Peter Stichbury is a portrait painter whose work is unlike anyone else that I know of, and I am only stating the obvious. In “Skin-deep: Peter Stichbury and The Art of Appearances” (Art & Australia, September 2011), Justin Paton writes:

Hung alongside Zuckerberg’s fizzog were faces of nearly oppressive flawlessness. There was a chiseled Donald Draper type called ‘Roma’, a waif-model named ‘Bregje Heinen’ and a riveting youth called ‘Bernard M.’. They all have hair like sable, clear veinless eyes and skin that doesn’t sweat. As you might have guessed from those details, Stichbury is an awed admirer of the portraits of Jean-Auguste-Dominique Ingres (“halfway through making a show his book always makes its way onto my table to mock me,” Stichbury told me recently, and he sets down his new characters with extraordinary patience and technical cunning.

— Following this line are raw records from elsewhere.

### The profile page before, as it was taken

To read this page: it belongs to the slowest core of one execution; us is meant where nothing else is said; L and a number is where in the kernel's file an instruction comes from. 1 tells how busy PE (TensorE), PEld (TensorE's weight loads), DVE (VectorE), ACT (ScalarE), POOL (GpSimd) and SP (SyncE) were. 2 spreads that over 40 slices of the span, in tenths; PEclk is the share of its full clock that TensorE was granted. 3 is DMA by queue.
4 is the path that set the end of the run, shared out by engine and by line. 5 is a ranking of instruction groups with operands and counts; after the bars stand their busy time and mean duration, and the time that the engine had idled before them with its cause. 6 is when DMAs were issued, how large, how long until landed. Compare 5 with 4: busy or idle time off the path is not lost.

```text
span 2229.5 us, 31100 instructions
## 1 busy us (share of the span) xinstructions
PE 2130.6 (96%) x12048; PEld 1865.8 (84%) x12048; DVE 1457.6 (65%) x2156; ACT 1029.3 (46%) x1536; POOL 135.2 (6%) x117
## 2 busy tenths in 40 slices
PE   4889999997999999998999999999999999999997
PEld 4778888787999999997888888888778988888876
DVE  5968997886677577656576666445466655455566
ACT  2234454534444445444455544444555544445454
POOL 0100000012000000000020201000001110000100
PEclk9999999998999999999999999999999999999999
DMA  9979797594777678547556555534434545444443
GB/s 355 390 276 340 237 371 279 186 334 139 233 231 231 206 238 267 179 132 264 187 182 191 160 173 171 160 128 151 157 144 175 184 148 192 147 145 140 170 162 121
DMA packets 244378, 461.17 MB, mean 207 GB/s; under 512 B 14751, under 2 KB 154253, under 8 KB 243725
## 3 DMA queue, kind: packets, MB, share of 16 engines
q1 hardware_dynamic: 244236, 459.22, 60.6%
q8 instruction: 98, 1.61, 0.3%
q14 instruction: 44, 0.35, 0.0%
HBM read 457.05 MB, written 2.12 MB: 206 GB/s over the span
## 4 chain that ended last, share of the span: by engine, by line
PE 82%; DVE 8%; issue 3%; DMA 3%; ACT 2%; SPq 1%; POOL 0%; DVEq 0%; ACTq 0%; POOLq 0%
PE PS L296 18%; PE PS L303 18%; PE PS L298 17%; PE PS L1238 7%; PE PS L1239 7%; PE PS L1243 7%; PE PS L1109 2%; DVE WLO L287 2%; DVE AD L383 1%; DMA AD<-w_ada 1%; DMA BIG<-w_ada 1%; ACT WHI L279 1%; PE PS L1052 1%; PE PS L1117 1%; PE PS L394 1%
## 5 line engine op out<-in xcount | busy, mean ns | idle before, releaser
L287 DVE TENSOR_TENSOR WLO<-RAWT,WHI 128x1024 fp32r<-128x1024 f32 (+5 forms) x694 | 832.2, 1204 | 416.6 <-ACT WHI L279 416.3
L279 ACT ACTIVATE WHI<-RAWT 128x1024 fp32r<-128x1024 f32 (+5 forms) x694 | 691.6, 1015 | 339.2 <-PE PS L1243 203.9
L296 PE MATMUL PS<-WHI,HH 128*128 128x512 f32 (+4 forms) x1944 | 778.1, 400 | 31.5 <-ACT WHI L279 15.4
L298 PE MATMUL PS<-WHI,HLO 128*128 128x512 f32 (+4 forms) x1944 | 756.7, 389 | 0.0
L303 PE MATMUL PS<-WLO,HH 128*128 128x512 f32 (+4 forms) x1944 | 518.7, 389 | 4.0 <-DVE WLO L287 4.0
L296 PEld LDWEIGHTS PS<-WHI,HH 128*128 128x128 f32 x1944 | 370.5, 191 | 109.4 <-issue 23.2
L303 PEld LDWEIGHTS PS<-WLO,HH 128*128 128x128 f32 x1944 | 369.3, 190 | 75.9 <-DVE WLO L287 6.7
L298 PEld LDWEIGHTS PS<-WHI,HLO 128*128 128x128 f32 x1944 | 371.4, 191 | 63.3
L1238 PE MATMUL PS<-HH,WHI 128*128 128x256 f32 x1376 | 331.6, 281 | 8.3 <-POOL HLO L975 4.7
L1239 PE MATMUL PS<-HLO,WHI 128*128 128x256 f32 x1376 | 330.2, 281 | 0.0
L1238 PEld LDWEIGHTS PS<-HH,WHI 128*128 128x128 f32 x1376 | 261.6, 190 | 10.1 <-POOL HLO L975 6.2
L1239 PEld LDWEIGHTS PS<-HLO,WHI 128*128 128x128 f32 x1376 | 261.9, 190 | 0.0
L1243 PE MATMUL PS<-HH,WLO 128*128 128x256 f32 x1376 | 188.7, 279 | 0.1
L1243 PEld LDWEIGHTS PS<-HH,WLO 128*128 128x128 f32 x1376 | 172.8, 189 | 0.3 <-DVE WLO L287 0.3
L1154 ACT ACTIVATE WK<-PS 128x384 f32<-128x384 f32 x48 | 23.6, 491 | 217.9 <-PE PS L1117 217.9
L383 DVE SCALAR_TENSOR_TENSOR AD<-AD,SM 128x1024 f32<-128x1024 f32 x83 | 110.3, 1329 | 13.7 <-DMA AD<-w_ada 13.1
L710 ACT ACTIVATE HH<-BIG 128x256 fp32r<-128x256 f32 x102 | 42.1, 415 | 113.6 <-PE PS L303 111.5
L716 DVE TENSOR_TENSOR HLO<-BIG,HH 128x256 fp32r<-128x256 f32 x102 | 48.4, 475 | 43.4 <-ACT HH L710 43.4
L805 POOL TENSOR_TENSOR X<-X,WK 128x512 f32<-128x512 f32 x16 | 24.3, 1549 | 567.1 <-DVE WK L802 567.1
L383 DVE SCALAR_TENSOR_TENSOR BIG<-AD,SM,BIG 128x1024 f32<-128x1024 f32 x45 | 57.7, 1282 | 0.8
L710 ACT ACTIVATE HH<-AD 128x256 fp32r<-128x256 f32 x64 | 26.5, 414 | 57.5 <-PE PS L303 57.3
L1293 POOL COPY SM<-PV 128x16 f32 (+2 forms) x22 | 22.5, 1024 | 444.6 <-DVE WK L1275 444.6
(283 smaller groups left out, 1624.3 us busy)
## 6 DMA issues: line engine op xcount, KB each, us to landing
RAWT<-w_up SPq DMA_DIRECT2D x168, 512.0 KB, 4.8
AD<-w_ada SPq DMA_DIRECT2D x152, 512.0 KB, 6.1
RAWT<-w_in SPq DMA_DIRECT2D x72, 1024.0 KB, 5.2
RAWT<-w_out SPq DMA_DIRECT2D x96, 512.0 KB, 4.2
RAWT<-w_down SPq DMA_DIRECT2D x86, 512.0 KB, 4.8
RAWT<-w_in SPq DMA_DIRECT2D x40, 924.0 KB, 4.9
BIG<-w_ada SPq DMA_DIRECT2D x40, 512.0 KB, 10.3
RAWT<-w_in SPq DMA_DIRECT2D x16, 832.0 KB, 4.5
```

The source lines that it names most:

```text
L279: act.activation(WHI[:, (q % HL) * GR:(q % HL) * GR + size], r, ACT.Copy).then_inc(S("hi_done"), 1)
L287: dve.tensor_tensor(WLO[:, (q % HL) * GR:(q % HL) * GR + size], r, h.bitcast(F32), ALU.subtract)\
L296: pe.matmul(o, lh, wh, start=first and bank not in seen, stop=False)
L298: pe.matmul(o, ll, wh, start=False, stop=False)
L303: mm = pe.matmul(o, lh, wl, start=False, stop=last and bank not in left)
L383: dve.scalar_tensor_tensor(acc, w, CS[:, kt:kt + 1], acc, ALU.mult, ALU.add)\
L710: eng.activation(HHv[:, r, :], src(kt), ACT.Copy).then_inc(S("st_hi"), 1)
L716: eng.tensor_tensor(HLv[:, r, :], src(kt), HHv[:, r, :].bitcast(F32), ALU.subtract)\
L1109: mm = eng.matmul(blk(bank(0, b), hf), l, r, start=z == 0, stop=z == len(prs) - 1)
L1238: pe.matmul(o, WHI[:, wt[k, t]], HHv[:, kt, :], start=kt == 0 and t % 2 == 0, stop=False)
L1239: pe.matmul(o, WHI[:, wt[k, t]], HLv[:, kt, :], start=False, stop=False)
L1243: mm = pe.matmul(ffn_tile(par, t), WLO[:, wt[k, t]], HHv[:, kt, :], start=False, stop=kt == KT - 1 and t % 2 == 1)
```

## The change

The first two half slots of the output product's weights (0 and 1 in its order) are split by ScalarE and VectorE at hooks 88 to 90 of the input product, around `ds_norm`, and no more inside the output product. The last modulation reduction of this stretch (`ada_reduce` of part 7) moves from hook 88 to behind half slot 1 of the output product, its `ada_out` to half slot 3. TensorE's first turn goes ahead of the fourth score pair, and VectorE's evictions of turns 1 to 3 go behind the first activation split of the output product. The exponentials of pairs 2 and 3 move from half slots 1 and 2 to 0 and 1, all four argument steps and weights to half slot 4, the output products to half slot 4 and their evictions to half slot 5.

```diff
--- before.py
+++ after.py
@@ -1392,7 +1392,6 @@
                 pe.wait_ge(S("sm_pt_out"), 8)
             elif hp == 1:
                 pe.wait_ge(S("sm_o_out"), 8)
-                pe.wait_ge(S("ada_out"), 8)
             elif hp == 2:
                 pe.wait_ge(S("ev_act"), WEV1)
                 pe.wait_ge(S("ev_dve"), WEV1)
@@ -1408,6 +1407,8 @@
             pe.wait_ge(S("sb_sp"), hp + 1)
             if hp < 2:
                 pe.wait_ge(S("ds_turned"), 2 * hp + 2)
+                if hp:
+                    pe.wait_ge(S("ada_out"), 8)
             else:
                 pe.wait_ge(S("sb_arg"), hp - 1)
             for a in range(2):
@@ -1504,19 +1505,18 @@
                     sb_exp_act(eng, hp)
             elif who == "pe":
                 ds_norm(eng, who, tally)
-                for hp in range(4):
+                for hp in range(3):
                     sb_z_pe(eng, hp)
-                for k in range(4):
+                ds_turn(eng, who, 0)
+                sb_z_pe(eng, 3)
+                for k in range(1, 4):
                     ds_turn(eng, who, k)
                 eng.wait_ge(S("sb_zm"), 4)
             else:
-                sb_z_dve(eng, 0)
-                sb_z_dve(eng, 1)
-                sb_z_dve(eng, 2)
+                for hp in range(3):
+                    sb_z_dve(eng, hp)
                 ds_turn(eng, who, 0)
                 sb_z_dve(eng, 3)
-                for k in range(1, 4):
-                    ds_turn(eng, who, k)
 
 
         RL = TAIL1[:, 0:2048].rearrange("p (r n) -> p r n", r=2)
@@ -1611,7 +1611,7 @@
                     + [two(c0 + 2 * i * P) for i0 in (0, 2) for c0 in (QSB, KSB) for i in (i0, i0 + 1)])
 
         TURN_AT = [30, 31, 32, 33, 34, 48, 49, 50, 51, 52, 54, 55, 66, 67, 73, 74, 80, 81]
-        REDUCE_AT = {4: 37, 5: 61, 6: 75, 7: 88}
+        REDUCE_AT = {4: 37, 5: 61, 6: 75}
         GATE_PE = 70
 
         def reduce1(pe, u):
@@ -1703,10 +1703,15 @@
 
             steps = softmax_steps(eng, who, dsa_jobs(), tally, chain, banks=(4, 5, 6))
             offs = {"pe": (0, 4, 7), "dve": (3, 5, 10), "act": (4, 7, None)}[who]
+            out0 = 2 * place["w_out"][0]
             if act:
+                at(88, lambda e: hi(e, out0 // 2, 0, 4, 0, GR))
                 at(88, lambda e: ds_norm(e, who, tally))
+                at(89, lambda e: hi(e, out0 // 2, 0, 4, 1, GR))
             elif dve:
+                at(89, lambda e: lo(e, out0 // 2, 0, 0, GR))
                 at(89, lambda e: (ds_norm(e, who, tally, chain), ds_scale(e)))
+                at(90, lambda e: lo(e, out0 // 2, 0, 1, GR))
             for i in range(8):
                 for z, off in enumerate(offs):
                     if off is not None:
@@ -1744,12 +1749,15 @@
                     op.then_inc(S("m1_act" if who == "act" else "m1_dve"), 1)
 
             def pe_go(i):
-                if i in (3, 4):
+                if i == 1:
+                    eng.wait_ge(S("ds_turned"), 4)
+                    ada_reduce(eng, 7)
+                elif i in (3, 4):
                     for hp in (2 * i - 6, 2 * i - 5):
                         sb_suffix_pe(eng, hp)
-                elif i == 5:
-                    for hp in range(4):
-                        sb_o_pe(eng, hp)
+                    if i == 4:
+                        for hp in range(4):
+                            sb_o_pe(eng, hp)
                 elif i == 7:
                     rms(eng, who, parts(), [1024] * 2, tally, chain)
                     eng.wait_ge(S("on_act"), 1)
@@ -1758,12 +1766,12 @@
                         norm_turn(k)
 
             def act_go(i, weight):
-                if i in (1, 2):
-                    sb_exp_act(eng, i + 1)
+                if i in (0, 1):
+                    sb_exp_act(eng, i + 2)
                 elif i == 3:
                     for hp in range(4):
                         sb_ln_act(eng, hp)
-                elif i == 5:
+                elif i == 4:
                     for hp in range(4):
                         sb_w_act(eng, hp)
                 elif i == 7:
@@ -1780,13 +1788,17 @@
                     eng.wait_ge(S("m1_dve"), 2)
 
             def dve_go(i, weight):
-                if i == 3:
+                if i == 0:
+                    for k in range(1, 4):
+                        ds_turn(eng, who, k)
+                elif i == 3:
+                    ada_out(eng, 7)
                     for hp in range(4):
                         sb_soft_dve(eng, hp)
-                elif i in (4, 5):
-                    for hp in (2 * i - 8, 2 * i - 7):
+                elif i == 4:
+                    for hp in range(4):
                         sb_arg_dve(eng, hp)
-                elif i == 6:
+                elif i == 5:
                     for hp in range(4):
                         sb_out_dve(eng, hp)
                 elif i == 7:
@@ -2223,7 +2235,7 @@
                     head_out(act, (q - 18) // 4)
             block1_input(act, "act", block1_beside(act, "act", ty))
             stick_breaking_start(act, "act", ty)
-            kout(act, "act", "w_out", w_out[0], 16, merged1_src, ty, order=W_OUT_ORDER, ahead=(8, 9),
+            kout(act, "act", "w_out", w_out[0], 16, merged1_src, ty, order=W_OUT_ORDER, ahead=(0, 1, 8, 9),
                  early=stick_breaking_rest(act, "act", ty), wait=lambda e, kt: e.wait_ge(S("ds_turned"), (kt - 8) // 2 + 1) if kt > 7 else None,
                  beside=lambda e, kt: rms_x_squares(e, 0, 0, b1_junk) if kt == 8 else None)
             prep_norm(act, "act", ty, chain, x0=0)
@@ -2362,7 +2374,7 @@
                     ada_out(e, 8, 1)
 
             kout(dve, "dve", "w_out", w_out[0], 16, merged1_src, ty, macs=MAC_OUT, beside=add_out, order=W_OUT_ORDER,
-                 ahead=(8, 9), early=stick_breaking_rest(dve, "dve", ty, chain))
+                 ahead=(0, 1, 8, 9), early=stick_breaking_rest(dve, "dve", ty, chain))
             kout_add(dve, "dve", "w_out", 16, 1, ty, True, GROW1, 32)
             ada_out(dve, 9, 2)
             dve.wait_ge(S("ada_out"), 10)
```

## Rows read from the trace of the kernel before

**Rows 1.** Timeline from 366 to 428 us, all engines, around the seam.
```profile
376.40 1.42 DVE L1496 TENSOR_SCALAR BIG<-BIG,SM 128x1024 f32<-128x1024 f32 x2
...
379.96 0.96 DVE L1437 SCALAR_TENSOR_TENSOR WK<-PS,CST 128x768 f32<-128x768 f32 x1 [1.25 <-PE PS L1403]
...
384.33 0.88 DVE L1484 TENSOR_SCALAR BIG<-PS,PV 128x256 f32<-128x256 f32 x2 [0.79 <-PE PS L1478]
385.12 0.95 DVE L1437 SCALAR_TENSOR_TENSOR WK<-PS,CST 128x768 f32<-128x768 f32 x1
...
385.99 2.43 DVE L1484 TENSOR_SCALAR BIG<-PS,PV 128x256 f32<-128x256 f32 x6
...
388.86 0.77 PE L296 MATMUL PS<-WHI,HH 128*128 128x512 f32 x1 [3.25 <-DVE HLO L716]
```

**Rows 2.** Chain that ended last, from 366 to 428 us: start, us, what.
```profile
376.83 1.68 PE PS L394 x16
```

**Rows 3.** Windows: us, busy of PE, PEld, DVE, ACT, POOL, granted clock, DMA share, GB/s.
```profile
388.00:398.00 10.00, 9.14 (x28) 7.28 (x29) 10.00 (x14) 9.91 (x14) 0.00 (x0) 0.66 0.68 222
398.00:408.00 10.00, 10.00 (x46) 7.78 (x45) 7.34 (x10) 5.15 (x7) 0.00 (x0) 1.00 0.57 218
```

However much Stichbury is an “awed admirer “ of Ingres, he does part company with him in substantial ways. In his essay “The Painter of Modern Life,” Charles Baudelaire’s complaint about Ingres seems to have been implicitly understood by Stichbury:

The great failing of M. Ingres, in particular, is that he seeks to impose upon every type of sitter a more or less complete, by which I mean a more or less despotic, form of perfection, borrowed from the repository of classical ideas.

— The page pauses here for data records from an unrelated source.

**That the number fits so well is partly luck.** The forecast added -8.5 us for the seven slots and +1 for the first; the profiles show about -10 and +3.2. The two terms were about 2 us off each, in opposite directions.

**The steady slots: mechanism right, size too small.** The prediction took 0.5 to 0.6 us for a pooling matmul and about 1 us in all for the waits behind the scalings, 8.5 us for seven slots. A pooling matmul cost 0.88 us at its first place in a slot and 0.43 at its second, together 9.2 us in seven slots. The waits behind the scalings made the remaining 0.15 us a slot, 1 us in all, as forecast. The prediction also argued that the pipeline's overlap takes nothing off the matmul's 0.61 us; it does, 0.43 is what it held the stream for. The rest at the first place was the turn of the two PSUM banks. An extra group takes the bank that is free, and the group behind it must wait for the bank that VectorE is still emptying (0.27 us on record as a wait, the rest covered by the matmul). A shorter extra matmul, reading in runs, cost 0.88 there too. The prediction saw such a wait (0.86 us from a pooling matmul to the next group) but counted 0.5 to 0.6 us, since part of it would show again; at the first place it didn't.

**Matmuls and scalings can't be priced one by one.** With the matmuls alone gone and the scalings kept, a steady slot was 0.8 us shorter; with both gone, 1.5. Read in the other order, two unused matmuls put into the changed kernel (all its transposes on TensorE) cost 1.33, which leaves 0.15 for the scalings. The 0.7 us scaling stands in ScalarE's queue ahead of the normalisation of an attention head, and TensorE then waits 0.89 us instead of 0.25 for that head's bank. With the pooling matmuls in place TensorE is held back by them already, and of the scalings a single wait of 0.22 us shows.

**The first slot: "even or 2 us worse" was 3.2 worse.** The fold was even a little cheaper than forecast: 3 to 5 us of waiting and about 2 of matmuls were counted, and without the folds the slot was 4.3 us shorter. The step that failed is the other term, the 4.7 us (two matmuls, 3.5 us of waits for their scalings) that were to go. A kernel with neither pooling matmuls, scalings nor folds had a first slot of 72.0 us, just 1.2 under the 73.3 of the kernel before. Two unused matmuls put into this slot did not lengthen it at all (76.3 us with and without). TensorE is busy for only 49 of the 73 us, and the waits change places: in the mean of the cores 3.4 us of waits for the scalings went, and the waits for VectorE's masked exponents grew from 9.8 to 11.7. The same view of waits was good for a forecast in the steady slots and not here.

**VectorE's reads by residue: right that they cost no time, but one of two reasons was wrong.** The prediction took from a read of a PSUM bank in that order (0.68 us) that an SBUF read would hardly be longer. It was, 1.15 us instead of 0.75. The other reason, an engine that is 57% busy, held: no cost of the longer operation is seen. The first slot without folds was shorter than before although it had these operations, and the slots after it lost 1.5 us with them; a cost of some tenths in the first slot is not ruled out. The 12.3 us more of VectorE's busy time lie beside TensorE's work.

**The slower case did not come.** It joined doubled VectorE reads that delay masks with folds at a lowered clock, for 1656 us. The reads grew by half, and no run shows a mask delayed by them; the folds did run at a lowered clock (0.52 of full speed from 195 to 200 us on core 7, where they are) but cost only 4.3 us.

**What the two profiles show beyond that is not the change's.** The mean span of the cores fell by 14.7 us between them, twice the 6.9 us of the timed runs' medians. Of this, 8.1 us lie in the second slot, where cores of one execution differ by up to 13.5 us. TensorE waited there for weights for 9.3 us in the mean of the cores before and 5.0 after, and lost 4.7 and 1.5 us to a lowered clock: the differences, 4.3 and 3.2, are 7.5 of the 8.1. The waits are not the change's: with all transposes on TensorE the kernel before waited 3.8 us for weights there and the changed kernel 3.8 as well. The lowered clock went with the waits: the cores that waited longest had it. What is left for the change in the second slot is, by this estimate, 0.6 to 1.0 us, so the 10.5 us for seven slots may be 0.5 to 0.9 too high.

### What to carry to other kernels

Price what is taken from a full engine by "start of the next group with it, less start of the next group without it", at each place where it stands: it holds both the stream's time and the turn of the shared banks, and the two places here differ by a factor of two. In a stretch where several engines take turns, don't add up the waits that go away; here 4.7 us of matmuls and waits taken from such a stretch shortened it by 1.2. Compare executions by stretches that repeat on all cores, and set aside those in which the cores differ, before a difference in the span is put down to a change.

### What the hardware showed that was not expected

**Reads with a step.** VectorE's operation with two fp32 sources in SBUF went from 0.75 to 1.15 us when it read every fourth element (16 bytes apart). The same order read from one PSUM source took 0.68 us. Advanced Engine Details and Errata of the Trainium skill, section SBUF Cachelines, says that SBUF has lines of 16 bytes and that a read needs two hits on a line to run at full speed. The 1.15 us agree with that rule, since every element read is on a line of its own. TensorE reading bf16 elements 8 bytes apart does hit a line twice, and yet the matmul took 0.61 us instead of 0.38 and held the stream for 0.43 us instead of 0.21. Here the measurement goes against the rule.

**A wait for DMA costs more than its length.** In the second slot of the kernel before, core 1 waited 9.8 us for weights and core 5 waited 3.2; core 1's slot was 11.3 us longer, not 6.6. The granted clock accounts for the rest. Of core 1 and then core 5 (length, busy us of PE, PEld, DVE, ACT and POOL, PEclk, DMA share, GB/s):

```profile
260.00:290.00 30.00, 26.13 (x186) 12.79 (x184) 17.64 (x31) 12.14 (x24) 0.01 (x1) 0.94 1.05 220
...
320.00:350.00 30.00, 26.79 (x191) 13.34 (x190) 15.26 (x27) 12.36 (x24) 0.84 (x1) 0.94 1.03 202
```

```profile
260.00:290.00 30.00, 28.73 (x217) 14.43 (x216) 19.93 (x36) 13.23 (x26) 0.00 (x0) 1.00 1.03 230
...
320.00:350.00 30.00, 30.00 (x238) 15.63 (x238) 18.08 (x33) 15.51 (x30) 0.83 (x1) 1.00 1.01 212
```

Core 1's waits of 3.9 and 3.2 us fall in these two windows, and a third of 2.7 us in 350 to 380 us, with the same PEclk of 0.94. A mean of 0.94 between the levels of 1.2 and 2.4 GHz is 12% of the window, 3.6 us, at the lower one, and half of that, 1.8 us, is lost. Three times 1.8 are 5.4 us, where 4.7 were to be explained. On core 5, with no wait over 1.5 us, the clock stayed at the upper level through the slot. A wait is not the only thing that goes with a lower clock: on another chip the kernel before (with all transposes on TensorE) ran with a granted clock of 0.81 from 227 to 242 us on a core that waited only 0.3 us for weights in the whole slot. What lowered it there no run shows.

For all of their “nearly oppressive flawlessness,” Stichbury’s paintings and drawings do not look back to “the repository of classical ideas,” but to a world replete with cosmetic surgery, Photoshop, Facebook, Twitter and reality television, just to name a few of the ways society exhibits new and improved faces. Along with Ingres, I would advance that Stichbury belongs to a group of linear portrait painters that includes Christian Schad, Tamara de Lempicka, and early Lucien Freud, particularly “Girl in Bed” (1952), which is of his then wife, Lady Caroline Blackwood, who was known for astonishingly large blue eyes.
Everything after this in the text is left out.